(Stored dataset items)
************

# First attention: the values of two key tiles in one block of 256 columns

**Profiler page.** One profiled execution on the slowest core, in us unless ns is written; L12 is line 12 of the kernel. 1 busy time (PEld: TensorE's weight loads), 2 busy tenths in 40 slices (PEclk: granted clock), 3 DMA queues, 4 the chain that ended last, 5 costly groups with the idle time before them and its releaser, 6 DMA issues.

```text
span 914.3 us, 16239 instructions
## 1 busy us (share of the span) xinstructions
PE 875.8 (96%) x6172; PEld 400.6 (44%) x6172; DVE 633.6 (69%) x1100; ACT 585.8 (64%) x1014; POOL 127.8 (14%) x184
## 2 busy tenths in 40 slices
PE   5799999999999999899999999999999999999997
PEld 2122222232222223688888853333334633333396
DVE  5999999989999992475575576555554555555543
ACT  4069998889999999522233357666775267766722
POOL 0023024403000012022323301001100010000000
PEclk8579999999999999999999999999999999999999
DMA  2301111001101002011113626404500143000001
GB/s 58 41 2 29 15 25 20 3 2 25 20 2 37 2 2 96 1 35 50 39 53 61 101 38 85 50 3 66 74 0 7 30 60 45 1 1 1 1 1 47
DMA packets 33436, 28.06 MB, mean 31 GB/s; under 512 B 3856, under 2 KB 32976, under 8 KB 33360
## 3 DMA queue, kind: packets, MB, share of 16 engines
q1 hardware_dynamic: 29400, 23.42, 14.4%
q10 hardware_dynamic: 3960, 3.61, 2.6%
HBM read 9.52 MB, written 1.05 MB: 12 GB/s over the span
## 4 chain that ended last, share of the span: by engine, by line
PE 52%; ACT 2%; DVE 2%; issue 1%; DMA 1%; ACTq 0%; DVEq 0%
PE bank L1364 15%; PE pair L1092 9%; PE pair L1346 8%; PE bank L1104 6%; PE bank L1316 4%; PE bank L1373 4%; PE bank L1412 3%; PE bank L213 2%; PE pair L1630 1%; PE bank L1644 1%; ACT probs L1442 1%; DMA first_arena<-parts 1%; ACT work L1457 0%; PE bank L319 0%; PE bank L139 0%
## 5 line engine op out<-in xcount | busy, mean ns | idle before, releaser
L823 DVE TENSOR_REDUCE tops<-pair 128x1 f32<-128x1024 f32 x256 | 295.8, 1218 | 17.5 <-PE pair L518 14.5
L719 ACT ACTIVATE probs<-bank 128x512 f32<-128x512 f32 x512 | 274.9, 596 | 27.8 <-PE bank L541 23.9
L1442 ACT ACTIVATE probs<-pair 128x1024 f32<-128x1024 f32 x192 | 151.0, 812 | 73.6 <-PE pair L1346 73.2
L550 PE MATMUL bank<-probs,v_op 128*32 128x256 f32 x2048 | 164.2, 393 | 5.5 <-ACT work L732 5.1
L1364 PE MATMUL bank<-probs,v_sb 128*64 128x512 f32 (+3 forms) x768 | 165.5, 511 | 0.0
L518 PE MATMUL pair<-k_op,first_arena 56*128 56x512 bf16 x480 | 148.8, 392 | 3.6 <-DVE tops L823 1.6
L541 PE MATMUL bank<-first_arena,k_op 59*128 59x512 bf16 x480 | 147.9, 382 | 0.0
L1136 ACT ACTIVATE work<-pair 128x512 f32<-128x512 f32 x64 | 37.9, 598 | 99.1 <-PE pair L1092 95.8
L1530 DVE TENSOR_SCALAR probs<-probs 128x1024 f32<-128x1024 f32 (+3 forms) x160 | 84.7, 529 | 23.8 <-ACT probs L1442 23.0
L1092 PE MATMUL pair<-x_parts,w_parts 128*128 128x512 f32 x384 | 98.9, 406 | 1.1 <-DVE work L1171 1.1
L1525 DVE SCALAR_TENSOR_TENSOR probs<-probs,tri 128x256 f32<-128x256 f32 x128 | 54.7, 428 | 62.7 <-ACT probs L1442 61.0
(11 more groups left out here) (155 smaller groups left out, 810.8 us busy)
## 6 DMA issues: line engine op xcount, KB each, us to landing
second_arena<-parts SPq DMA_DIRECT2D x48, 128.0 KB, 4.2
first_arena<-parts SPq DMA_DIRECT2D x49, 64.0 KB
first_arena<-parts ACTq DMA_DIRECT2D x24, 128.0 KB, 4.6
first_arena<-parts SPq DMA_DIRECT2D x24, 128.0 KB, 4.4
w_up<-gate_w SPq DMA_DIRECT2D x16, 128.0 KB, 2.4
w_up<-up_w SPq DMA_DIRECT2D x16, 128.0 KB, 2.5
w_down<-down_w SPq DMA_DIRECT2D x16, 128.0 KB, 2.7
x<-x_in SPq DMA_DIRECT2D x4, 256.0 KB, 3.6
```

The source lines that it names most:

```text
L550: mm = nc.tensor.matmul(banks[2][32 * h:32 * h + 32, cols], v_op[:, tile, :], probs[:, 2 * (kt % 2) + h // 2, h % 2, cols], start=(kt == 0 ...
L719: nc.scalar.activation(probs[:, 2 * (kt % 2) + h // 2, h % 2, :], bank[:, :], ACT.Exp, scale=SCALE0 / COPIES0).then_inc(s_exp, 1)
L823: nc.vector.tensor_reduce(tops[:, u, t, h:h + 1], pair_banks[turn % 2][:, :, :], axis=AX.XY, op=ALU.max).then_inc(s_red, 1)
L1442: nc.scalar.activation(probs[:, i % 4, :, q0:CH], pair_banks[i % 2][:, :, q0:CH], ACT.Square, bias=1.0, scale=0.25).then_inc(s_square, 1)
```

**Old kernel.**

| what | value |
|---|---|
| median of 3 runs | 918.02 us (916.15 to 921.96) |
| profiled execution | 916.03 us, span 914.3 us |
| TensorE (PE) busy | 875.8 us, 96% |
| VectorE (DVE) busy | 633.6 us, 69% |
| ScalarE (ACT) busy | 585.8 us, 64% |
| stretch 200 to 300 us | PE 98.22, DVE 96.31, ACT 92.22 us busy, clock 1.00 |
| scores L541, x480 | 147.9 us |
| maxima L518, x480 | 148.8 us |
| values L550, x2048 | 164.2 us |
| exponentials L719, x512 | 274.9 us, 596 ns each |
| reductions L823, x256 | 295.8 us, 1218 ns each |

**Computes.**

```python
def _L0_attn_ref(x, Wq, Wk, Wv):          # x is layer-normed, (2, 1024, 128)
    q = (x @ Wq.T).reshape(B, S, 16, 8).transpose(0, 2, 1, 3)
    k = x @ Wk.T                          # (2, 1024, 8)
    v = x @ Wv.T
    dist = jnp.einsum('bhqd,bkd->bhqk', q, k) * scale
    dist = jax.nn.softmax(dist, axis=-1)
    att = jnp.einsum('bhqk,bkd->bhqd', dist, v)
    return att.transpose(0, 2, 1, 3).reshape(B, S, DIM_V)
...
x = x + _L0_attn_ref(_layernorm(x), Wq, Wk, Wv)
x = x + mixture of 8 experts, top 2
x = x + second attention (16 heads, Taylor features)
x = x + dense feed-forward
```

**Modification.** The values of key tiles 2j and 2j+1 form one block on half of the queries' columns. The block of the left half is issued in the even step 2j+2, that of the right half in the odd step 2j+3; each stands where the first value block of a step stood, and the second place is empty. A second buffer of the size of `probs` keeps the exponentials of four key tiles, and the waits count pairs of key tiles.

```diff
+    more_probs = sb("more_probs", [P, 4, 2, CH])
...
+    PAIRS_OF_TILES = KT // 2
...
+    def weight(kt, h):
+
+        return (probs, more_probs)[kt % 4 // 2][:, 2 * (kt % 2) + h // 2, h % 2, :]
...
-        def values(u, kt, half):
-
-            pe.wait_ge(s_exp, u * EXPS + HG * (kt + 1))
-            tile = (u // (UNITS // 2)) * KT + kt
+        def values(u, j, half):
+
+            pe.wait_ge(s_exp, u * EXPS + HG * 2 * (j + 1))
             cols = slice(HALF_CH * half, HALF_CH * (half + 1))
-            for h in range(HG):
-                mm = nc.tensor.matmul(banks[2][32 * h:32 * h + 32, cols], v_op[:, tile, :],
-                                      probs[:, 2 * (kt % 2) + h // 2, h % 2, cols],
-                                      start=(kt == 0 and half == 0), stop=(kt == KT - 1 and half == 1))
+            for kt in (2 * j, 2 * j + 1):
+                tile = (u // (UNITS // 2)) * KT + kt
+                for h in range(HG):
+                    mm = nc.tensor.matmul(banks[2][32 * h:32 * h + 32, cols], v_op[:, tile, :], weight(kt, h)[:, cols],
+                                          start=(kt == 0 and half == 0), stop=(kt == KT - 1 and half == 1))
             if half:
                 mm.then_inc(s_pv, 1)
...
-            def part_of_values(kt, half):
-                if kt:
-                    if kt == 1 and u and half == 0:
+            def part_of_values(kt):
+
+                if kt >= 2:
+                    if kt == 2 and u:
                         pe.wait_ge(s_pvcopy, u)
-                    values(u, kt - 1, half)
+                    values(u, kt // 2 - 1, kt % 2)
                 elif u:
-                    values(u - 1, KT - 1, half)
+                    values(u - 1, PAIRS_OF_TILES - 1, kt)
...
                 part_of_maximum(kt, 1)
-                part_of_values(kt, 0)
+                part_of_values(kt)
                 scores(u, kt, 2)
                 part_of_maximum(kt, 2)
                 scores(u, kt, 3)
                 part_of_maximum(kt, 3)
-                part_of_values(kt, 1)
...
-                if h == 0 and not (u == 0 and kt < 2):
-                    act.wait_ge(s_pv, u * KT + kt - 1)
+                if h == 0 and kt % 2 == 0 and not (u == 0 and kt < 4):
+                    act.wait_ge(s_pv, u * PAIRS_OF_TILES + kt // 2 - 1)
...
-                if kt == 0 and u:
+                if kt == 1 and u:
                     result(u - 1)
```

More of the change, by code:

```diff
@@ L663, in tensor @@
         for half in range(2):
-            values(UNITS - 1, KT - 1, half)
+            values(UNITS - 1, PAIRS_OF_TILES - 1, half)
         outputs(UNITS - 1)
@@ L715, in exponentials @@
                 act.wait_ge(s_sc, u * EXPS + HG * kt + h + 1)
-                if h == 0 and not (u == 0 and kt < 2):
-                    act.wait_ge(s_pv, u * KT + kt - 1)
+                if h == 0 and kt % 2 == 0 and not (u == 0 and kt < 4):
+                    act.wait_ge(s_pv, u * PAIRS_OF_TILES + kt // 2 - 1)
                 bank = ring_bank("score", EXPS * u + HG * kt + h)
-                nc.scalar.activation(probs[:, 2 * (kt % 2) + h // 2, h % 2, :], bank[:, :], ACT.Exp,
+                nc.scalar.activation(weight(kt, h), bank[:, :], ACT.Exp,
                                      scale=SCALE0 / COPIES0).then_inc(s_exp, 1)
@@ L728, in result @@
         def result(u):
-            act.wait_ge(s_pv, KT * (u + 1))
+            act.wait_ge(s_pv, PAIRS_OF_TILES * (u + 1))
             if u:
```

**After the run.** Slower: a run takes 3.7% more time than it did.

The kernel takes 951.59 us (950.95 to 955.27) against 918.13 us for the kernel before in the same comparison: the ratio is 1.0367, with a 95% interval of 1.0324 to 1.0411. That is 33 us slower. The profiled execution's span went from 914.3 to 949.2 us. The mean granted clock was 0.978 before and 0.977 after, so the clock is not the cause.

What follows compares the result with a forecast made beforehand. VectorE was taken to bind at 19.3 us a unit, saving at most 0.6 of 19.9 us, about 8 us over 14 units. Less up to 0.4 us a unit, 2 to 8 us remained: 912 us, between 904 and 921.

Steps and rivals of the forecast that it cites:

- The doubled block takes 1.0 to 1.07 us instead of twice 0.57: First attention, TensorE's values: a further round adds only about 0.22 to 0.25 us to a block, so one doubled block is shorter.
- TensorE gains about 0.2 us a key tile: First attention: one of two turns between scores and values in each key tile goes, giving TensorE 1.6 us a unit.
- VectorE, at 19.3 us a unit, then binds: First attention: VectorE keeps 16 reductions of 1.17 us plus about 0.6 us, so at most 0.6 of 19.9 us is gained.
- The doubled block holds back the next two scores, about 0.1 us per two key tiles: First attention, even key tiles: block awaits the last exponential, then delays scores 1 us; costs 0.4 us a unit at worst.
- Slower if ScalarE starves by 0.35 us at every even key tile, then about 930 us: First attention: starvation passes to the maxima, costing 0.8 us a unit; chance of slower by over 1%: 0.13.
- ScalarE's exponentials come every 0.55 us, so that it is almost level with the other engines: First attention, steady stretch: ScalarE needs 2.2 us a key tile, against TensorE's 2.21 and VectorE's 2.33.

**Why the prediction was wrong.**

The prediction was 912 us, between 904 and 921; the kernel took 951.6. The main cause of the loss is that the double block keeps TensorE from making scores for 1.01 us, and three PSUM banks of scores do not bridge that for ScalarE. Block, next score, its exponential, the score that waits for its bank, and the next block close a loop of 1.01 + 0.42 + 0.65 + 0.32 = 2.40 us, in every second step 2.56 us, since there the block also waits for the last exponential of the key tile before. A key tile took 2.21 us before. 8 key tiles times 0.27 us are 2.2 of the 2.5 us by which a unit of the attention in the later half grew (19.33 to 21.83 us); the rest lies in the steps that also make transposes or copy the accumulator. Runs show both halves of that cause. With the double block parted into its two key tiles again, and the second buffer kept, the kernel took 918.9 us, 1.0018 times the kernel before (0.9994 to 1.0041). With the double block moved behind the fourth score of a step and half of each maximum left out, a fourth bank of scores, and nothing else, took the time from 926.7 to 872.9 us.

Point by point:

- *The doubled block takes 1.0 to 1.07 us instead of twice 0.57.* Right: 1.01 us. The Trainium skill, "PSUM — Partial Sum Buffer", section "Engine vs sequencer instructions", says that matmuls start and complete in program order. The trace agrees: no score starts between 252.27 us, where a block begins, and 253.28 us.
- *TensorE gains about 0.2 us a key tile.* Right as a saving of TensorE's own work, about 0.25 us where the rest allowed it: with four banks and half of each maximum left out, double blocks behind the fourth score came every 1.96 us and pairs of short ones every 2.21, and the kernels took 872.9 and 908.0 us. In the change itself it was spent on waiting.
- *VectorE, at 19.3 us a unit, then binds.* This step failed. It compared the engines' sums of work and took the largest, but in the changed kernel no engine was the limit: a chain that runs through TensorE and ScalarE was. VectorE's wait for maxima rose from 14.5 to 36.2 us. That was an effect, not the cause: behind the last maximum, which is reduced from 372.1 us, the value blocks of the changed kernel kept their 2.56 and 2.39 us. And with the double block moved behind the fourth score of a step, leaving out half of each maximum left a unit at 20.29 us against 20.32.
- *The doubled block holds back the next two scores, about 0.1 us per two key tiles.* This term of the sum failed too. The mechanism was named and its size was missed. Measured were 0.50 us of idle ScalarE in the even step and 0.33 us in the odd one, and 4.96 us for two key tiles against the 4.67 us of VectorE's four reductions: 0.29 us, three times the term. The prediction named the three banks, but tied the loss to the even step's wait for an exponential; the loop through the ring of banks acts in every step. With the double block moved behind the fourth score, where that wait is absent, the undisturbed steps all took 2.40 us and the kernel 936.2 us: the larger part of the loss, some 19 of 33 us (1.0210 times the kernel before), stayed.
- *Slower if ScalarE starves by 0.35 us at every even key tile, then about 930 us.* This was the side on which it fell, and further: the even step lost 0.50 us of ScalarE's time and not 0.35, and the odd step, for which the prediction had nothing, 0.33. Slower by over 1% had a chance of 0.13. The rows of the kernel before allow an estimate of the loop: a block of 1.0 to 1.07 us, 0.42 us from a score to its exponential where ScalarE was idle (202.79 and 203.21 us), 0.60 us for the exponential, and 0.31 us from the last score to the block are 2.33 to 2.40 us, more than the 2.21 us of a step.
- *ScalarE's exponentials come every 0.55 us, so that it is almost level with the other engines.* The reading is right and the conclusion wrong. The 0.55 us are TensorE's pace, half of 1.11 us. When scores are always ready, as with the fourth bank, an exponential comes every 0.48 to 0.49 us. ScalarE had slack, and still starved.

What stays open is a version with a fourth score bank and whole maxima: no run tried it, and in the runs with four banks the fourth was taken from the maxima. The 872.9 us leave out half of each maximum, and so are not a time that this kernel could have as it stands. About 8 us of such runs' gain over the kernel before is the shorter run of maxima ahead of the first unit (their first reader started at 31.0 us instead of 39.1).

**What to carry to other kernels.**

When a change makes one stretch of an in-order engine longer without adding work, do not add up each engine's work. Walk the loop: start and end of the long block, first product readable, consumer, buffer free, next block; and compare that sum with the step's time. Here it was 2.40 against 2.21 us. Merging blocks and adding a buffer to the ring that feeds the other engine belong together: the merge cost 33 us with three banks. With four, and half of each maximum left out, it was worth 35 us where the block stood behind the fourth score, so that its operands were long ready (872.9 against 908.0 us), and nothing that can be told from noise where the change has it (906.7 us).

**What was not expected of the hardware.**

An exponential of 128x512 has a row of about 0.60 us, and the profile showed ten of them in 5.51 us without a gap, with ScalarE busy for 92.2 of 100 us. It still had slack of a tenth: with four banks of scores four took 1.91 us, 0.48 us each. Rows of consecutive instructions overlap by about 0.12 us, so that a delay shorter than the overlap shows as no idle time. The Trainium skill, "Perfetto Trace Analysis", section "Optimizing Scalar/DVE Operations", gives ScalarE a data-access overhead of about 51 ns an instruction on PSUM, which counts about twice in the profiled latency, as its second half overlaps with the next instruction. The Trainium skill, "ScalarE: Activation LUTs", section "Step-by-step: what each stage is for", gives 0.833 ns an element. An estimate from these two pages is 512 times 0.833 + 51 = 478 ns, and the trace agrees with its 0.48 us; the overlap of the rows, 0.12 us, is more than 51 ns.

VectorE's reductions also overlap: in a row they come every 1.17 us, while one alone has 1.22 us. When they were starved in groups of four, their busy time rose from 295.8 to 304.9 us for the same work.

************

- **Required work**
Lines with "starves": return each one from the data above.

- **Written response**
- Slower if ScalarE starves by 0.35 us at every even key tile, then about 930 us: First attention: starvation passes to the maxima, costing 0.8 us a unit; chance of slower by over 1%: 0.13.
- *Slower if ScalarE starves by 0.35 us at every even key tile, then about 930 us.* This was the side on which it fell, and further: the even step lost 0.50 us of ScalarE's time and not 0.35, and the odd step, for which the prediction had nothing, 0.33. Slower by over 1% had a chance of 0.13. The rows of the kernel before allow an estimate of the loop: a block of 1.0 to 1.07 us, 0.42 us from a score to its exponential where ScalarE was idle (202.79 and 203.21 us), 0.60 us for the exponential, and 0.31 us from the last score to the block are 2.33 to 2.40 us, more than the 2.21 us of a step.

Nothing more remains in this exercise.